WHAT THIS TASK INVOLVES
Set down exactly the lines in the records below that run from the line with "put(r, NORM_1 if" to the line with "ROWS = timetable()", inclusive, and nothing more.

(Records from a collection)
== Segment start ==

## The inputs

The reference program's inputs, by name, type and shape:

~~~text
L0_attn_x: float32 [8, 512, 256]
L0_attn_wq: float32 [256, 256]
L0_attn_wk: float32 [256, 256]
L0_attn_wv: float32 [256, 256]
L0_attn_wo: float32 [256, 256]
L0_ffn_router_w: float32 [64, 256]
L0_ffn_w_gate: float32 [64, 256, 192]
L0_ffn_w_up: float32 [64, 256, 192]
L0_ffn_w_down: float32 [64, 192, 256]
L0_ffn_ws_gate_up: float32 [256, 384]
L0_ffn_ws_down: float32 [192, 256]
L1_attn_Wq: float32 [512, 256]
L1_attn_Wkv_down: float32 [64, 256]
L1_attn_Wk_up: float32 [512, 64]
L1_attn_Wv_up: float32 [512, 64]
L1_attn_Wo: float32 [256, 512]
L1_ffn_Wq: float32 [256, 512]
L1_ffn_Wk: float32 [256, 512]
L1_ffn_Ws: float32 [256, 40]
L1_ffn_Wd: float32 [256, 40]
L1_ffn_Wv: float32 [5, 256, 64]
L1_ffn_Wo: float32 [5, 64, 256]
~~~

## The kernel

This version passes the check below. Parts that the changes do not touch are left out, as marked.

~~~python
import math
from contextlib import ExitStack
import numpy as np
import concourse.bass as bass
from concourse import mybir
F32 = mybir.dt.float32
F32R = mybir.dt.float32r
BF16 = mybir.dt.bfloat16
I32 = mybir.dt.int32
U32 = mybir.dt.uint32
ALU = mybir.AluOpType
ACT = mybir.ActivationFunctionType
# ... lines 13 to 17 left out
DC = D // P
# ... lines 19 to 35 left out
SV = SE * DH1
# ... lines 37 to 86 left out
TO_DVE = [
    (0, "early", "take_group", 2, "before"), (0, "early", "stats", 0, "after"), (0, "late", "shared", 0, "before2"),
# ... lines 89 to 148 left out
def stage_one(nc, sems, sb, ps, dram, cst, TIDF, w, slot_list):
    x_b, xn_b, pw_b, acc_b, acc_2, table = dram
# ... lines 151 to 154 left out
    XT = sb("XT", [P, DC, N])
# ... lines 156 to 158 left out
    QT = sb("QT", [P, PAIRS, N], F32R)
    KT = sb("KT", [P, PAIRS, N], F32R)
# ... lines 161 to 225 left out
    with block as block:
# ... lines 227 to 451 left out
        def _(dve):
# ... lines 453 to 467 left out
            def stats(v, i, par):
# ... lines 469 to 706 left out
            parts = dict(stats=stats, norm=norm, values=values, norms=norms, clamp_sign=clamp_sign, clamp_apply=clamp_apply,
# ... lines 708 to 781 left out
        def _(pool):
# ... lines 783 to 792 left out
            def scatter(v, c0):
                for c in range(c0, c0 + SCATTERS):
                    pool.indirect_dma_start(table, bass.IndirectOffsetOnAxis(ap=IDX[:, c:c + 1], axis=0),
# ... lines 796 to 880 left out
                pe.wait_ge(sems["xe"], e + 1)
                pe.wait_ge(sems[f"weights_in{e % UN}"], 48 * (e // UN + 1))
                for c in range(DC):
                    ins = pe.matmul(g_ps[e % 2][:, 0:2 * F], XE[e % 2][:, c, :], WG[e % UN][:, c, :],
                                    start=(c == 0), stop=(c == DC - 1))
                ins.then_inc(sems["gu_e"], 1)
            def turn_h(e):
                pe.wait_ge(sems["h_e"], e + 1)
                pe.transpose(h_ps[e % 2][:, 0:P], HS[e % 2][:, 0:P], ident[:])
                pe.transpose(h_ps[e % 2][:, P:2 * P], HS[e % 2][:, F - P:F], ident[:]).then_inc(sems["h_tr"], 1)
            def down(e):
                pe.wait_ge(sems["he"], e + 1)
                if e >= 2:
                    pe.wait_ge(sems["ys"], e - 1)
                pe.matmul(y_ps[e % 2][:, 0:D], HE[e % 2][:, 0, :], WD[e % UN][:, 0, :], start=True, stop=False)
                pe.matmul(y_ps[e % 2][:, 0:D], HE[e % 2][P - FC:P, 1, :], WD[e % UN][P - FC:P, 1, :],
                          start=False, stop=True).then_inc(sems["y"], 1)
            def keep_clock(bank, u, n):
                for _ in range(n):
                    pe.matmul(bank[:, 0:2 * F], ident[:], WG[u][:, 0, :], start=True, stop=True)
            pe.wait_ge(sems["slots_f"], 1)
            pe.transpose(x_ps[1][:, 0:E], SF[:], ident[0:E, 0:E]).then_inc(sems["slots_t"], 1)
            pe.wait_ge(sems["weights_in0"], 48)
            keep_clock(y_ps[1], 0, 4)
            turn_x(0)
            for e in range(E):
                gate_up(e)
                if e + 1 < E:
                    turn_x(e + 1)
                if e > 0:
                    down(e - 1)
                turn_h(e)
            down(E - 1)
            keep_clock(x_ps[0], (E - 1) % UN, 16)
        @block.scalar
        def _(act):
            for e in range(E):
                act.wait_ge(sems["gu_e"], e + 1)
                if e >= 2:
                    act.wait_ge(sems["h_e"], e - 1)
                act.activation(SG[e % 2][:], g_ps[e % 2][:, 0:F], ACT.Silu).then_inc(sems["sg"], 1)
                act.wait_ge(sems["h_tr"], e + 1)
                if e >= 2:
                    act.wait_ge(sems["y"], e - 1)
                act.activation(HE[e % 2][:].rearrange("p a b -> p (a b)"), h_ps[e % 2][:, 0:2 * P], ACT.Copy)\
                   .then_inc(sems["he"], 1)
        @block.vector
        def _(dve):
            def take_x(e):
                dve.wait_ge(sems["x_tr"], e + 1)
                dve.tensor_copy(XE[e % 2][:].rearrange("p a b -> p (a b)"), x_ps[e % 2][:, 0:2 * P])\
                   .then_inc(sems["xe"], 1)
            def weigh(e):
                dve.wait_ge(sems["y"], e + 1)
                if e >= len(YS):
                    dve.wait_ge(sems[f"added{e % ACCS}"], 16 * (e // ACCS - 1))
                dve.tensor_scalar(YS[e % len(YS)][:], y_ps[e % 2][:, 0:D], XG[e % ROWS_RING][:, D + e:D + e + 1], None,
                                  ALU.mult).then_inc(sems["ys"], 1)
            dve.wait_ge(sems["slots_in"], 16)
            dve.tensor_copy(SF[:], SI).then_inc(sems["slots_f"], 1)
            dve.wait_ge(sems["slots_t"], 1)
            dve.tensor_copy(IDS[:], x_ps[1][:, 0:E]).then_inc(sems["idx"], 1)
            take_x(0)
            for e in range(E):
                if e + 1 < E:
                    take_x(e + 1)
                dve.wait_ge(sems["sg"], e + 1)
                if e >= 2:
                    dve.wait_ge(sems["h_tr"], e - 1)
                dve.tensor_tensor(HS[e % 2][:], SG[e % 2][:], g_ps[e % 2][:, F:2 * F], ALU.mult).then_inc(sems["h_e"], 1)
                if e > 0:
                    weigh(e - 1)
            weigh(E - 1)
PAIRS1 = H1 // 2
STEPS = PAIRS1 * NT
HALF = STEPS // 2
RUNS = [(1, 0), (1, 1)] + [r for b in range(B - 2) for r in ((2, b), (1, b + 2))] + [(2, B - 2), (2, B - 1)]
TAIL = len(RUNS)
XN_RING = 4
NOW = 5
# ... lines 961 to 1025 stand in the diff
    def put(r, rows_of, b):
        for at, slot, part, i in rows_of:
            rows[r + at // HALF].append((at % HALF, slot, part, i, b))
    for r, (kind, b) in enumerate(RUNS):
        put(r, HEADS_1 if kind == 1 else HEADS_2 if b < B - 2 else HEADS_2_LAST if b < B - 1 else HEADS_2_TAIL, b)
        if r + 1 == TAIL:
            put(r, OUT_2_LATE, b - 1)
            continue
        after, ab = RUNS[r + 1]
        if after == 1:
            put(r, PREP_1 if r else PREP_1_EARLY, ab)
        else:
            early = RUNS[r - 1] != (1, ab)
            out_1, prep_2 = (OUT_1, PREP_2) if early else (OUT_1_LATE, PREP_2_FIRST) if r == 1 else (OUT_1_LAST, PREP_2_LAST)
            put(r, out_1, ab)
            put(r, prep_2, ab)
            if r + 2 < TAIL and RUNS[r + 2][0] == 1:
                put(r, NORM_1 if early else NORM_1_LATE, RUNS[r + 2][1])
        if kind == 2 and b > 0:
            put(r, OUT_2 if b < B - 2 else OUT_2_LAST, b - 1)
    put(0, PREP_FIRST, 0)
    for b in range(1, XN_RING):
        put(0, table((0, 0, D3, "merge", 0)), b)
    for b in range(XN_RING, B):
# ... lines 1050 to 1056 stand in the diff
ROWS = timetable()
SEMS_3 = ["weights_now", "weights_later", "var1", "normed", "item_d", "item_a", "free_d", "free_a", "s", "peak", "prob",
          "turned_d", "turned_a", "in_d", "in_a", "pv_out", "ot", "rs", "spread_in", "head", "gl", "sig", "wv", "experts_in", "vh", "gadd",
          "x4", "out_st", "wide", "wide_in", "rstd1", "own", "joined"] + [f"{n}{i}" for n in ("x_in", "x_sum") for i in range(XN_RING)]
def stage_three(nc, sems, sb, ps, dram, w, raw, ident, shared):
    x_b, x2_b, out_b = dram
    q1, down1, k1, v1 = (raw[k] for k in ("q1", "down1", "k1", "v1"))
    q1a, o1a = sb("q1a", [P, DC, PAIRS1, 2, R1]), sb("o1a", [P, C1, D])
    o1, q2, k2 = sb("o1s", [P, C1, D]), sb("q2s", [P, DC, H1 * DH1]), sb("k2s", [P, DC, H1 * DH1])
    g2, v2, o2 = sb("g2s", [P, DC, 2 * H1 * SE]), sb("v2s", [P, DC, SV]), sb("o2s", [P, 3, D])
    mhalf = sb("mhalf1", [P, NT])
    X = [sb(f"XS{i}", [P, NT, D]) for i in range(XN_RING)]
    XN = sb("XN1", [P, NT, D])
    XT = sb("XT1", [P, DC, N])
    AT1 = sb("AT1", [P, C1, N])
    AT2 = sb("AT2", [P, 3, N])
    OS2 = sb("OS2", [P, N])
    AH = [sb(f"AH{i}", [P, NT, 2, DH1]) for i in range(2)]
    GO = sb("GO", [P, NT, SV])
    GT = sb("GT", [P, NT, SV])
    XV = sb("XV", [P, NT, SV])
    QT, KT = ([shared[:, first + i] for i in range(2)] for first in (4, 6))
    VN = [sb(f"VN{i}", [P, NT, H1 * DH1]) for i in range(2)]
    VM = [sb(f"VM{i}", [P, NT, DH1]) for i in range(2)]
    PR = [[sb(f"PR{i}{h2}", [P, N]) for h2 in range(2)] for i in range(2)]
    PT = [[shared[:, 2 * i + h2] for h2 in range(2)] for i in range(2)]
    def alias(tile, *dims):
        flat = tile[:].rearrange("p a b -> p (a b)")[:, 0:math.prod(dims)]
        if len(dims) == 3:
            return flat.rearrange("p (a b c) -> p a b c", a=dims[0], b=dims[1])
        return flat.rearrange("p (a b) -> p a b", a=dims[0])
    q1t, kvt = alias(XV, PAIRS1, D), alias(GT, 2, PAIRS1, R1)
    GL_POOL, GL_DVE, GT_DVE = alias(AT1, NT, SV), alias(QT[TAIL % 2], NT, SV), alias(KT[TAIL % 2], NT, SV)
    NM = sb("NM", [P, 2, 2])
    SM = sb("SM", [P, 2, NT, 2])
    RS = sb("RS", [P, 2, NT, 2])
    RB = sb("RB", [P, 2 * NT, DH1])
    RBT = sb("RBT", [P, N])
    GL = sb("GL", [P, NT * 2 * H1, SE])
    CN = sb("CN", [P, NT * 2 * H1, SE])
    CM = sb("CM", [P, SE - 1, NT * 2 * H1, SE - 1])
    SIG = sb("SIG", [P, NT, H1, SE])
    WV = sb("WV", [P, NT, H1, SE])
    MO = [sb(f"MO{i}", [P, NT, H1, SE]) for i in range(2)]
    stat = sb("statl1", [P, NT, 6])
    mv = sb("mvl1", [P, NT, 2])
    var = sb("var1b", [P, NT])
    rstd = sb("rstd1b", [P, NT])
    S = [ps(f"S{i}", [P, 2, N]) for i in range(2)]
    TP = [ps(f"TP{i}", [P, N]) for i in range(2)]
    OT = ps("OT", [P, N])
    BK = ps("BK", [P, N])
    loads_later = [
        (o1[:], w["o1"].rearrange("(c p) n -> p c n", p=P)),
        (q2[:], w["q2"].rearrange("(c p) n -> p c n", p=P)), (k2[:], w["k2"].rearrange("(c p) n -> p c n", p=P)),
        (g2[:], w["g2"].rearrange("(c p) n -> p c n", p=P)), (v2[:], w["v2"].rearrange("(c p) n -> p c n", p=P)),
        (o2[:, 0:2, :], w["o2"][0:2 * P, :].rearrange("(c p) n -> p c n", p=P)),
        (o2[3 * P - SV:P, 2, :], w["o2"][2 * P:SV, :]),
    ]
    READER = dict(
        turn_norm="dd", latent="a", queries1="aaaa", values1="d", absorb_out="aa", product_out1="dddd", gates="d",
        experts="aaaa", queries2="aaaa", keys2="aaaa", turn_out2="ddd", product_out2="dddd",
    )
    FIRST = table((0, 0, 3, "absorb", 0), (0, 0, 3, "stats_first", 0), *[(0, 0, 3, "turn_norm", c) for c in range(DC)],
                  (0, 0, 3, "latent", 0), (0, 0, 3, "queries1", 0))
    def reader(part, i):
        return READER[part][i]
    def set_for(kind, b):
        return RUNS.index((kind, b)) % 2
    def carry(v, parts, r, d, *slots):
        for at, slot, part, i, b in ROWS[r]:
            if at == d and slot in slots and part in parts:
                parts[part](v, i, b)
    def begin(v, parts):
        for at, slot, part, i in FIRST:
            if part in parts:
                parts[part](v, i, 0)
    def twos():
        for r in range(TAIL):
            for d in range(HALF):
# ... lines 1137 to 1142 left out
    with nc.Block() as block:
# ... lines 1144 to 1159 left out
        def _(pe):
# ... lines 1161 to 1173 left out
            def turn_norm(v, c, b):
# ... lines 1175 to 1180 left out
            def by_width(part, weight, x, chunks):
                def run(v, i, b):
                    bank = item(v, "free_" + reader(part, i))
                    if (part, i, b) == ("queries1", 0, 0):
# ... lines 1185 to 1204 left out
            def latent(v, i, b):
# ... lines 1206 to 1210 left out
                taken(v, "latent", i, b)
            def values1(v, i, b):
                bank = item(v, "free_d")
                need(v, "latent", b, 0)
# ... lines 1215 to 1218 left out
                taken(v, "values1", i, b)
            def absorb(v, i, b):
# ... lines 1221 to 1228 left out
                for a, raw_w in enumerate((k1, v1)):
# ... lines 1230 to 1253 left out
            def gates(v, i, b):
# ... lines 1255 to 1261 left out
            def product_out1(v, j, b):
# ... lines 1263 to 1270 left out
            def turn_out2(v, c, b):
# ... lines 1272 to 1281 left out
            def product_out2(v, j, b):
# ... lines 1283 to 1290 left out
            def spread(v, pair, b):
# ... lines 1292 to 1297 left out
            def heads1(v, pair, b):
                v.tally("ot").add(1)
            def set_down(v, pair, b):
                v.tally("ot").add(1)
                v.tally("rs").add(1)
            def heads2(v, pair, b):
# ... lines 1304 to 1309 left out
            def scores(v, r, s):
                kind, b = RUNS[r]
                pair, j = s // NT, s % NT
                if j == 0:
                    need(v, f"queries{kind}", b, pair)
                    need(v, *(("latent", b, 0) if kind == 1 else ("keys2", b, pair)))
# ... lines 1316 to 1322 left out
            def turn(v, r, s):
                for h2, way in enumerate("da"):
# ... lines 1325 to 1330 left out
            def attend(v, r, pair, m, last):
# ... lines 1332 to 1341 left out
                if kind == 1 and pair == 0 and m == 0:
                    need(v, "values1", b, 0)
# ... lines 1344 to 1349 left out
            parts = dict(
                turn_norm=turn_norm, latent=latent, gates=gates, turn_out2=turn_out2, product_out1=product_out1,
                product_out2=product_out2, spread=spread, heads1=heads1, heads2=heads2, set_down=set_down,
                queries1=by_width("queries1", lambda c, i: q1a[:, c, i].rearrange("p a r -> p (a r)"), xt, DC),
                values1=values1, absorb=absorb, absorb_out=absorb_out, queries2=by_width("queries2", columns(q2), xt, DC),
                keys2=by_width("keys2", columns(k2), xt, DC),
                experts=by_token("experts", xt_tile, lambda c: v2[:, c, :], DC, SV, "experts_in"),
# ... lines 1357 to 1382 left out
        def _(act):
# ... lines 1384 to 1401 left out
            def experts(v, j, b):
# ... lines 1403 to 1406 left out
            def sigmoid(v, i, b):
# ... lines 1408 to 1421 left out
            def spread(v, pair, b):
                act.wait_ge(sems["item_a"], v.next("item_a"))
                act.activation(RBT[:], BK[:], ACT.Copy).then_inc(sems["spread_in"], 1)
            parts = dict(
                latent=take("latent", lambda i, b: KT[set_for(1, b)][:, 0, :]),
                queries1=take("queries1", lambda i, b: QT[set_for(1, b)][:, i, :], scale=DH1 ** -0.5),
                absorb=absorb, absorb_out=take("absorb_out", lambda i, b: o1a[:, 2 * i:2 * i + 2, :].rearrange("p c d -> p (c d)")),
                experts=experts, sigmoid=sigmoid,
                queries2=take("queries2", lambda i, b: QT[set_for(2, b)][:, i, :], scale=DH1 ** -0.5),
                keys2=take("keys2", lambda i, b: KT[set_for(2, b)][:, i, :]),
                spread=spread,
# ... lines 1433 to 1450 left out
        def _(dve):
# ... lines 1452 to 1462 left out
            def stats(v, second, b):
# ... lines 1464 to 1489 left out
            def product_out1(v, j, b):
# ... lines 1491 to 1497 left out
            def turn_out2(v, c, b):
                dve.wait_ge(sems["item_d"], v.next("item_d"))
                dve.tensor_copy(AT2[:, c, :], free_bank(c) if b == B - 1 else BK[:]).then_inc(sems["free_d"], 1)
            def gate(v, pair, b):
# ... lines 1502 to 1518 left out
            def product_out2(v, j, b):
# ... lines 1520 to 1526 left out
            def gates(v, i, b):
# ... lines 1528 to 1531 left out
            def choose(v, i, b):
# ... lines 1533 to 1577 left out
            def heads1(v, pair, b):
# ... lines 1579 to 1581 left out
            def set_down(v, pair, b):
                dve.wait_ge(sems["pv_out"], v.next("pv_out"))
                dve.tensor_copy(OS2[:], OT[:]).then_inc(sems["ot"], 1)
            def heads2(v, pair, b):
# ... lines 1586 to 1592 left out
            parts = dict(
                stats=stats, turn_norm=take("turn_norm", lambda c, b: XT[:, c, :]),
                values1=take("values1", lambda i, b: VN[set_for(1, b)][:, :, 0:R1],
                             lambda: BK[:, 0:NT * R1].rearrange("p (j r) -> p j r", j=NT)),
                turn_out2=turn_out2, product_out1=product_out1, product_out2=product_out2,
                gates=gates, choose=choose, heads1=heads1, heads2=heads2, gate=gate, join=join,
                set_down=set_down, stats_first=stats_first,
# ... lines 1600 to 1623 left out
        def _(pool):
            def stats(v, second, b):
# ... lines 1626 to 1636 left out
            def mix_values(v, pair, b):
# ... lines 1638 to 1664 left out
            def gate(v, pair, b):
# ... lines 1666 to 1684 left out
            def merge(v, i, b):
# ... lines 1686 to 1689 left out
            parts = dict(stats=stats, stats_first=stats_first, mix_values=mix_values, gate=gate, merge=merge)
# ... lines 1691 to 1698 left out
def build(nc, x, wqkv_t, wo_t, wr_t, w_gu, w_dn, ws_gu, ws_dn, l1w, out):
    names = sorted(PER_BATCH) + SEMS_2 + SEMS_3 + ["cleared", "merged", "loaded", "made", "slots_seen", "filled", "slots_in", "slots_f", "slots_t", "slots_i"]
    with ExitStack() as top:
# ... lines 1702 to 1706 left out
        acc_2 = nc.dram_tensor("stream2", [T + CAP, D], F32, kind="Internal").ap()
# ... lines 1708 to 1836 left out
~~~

== Segment end ==

WRITTEN REPLY
                put(r, NORM_1 if early else NORM_1_LATE, RUNS[r + 2][1])
        if kind == 2 and b > 0:
            put(r, OUT_2 if b < B - 2 else OUT_2_LAST, b - 1)
    put(0, PREP_FIRST, 0)
    for b in range(1, XN_RING):
        put(0, table((0, 0, D3, "merge", 0)), b)
    for b in range(XN_RING, B):
# ... lines 1050 to 1056 stand in the diff
ROWS = timetable()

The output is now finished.